Long hours of shooting workouts the last seven months have improved those percentages to .545 from three (6-for-11) and .667 from the foul line (6-for-9) so far this year.
He’s averaging 15.0 points and shooting 60% overall (24-for-40), ranking him tied for 56th on the NCAA’s statistical charts.
Pierre-Louis has picked up his offense while also drawing the toughest assignments on UCSB’s defensive perimeter.
“I love defense … That’s what I do,” he said. “I’m trying to get the Defensive Player of the Year (Award for the Big West), so I’m locked on that.”
Of Cramps and Coconuts
He was pressed into duty at point guard for the first two games this year when Mitchell was sidelined by an ankle injury. Creighton transfer Ben Shtolzberg, UCSB’s next option for the position, had offseason shoulder surgery and is still a few weeks away from playing.
Pierre-Louis cramped up with the extended playing time. The issue was resolved before last week’s game against Le Moyne, however, with a bottle containing a special concoction.
“I came into the locker room and it was filled with coconut water,” he said. “Thank you to the best coaches and best managers and everything, because it was the coconut water that got me through it.
“Endless coconut water.”

He showed flashes of greatness at point guard. Even when Mitchell returned to the lineup, Pierre-Louis’ playmaking carried over to the Le Moyne game with a 10-assist performance.
His 21 assists over four games have come at the expense of 20 turnovers.
“It was definitely a change for me, compared to what I’d been doing in past years,” Pierre-Louis said. “It was just shaking the rust off and me becoming more comfortable doing it.”
He is majoring in history and psychology. He said he may pursue law school after his basketball career is completed. The fashion industry is another option.
Pierre-Louis has put his dreams of an NBA career on the back burner, even while they’re reaching full boil with recent UCSB graduates Gabe Vincent and Miles Norris.
Love from a Laker
Vincent signed a three-year, $33 million contract with the Los Angeles Lakers over the summer after helping the Miami Heat reach the NBA finals.
“I love Gabe,” Pierre-Louis said. “Gabe talks to me and makes sure I’m good. He follows the Gauchos, and it’s great.
“It shows what type of program this is — and what a close-knit family it is. We do a lot as a team with the community.”

Vincent has maintained close ties to UCSB’s program despite having graduated five years ago.
“Gabe Vincent is a great person to show that we have a great brotherhood because he’s constantly around, talking to us,” Pierre-Louis said. “He texts me.
“When I was wearing his No. 2, he was making sure it was in good hands. He’s a good big brother and a good mentor.”
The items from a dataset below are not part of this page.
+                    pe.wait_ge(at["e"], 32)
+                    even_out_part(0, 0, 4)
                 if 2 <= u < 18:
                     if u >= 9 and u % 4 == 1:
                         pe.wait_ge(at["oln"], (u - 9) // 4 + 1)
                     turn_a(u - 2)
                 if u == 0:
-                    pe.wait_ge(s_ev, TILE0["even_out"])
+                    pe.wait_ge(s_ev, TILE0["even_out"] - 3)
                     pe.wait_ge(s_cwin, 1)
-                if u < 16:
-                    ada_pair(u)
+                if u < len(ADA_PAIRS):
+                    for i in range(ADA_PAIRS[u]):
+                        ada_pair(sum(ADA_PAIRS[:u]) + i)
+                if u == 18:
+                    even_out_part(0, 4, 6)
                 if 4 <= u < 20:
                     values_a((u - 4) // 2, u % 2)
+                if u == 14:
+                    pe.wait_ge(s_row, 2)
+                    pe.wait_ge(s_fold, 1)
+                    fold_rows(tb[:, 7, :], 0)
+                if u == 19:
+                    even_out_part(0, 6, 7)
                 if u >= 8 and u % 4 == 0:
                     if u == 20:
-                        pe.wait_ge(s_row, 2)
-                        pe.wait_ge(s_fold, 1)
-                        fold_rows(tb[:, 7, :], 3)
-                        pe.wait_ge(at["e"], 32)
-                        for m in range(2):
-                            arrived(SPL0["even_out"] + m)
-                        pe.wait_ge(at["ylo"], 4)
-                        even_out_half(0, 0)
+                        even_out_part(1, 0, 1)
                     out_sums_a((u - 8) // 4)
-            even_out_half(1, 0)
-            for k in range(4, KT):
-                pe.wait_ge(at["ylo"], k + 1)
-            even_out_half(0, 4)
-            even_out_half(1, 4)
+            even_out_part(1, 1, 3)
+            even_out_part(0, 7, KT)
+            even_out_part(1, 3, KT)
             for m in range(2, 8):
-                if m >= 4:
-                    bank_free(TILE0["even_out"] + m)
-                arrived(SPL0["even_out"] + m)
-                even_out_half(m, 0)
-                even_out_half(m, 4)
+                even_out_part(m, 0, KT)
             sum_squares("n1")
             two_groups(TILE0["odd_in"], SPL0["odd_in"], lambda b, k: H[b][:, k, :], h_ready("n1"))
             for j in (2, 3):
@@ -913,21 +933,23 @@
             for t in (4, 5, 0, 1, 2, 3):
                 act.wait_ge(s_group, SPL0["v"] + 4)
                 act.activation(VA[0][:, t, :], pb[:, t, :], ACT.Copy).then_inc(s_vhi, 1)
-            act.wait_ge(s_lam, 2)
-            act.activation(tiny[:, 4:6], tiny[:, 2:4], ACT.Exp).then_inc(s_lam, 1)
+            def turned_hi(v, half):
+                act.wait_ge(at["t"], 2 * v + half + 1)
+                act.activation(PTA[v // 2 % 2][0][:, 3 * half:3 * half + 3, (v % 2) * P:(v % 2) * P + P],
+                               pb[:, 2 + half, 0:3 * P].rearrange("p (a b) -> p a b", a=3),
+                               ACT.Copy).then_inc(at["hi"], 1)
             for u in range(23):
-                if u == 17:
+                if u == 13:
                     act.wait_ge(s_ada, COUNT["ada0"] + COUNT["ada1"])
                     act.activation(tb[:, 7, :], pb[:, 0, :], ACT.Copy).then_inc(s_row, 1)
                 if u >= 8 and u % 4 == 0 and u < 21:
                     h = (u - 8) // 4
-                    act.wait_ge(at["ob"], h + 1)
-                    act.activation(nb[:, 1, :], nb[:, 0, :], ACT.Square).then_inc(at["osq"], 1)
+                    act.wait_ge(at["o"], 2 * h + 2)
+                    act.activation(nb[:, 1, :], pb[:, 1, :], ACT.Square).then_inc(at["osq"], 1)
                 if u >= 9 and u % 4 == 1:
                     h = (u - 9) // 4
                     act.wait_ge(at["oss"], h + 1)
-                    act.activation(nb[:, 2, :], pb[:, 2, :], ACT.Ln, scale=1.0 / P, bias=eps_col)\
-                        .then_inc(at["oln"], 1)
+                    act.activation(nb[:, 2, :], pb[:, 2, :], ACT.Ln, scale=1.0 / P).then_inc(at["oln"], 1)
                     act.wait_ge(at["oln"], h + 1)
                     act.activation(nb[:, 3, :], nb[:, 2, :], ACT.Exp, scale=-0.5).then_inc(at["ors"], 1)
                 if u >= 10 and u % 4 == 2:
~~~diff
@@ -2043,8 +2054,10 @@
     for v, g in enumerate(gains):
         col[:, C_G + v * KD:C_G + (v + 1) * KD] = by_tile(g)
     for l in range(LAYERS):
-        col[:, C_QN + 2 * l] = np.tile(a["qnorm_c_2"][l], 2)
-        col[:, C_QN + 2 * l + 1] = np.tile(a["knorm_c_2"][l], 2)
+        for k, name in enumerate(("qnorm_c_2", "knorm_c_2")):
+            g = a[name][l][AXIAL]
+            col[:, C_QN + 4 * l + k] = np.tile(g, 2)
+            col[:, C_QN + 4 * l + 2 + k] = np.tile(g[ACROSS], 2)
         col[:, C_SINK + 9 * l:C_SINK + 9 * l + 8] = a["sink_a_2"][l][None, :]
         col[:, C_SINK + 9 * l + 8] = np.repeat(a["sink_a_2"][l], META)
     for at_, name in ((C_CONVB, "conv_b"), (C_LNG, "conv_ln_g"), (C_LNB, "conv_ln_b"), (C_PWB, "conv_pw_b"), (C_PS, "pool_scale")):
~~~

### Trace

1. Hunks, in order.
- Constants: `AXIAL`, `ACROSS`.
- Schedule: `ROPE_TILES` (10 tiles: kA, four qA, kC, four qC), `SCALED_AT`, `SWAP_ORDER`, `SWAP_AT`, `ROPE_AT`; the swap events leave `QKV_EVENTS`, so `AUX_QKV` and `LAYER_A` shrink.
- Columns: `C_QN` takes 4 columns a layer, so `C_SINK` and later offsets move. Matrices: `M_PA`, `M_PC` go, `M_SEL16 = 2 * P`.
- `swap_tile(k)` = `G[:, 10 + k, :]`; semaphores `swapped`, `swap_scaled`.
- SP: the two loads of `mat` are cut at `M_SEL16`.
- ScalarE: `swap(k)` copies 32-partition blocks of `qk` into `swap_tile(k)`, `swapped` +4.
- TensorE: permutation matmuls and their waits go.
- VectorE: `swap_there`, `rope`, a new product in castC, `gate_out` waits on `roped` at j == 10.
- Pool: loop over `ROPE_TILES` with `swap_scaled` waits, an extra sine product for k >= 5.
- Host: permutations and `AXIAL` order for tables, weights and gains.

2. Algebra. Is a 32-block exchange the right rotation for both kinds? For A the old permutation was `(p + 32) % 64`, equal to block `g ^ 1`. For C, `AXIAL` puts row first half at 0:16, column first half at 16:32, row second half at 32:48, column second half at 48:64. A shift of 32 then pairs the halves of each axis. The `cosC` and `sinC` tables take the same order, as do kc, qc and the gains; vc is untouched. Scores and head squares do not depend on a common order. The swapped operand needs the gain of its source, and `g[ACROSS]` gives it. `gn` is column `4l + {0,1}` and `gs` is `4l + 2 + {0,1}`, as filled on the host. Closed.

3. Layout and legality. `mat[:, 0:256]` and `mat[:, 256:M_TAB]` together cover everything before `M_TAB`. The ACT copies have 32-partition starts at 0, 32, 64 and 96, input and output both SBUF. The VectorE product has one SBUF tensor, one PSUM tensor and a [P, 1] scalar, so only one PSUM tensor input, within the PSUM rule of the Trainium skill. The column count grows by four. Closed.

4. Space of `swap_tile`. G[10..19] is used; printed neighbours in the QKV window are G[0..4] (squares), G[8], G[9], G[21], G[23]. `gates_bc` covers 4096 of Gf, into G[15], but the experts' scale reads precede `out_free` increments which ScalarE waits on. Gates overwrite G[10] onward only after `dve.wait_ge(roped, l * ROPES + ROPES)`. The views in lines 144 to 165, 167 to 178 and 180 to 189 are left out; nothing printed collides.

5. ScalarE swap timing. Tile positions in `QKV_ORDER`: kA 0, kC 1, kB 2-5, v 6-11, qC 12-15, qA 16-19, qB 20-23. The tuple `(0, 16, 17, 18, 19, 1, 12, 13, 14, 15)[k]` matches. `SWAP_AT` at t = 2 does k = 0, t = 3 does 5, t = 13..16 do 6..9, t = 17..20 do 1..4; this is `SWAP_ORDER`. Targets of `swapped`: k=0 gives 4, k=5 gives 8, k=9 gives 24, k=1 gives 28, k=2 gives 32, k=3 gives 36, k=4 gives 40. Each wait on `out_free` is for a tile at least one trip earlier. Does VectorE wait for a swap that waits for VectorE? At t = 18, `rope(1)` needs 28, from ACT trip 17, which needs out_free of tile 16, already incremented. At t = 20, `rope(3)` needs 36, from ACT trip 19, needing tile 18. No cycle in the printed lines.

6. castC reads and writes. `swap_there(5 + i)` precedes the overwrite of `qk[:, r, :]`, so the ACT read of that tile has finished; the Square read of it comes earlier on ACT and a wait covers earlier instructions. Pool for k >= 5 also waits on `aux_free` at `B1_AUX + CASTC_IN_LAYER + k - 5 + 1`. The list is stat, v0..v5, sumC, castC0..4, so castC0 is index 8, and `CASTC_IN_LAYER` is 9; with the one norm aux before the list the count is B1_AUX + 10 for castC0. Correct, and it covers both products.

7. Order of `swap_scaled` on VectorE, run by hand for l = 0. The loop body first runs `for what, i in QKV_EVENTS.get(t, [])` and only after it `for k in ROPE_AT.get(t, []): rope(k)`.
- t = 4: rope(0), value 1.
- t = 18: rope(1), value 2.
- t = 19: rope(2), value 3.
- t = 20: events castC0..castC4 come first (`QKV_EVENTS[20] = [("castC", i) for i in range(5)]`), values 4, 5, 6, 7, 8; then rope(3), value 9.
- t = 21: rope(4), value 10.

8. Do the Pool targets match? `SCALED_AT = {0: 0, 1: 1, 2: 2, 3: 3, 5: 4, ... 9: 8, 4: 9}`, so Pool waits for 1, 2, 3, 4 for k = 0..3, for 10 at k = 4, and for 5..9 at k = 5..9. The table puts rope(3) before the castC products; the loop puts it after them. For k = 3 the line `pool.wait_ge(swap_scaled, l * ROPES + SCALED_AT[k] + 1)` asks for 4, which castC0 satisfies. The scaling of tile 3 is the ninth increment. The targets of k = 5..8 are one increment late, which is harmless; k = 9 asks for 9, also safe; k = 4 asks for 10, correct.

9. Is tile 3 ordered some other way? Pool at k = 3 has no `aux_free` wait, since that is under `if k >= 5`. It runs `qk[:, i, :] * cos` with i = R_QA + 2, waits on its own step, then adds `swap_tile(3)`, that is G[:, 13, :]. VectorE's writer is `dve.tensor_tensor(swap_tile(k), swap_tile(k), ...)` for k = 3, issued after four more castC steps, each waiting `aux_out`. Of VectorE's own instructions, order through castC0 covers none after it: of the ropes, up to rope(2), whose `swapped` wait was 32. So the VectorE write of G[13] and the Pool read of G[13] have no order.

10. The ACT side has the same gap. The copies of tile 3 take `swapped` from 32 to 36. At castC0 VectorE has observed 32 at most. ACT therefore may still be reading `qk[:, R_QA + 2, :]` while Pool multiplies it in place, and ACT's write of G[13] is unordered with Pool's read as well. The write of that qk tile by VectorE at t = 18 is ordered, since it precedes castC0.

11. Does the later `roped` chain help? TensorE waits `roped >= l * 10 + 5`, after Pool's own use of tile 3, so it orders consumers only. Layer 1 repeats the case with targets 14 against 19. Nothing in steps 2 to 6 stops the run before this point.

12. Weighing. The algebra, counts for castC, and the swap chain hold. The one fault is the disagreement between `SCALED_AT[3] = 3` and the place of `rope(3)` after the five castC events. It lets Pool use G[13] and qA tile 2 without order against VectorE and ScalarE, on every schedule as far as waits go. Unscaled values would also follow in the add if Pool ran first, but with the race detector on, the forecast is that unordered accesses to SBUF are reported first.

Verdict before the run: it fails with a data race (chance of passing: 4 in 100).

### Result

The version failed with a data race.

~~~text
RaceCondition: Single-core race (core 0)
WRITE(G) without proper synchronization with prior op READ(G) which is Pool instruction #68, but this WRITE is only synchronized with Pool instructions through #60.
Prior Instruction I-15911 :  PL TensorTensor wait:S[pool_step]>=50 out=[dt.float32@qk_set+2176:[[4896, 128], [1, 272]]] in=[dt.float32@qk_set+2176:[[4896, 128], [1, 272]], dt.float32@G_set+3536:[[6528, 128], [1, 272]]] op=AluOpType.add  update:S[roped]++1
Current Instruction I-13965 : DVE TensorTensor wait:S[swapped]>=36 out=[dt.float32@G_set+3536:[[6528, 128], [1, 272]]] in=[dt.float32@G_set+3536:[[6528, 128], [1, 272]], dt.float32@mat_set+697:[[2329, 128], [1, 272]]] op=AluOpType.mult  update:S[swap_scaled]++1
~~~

Pierre-Louis, switched to No. 1 last year, gifting No. 2 to Andre Kelly as a welcoming gesture when the veteran center arrived from Cal as a graduate transfer.
Although Kelly’s favorite was 22, that jersey number had been retired long ago in honor of Gaucho alumnus Brian Shaw, a former NBA star and now an assistant coach with the Los Angeles Clippers.
Pierre-Louis admitted unashamedly that he cried after hearing that Norris had signed a two-way contract with the NBA’s Atlanta Hawks after graduating last June.
“That’s my best friend,” he explained. “The countless hours he put in, the ups and downs we both had emotionally, how bad we both want it … I knew he wanted it so bad.
“Getting there and watching him do it … it made me feel like I did, too, because that’s how close we are here.
“Hopefully I’ll get to fulfill my own dreams some day. It’s a kid’s dream.”
But Pierre-Louis remains steadfast with Plan C. He’s got one more growing season to go at UCSB.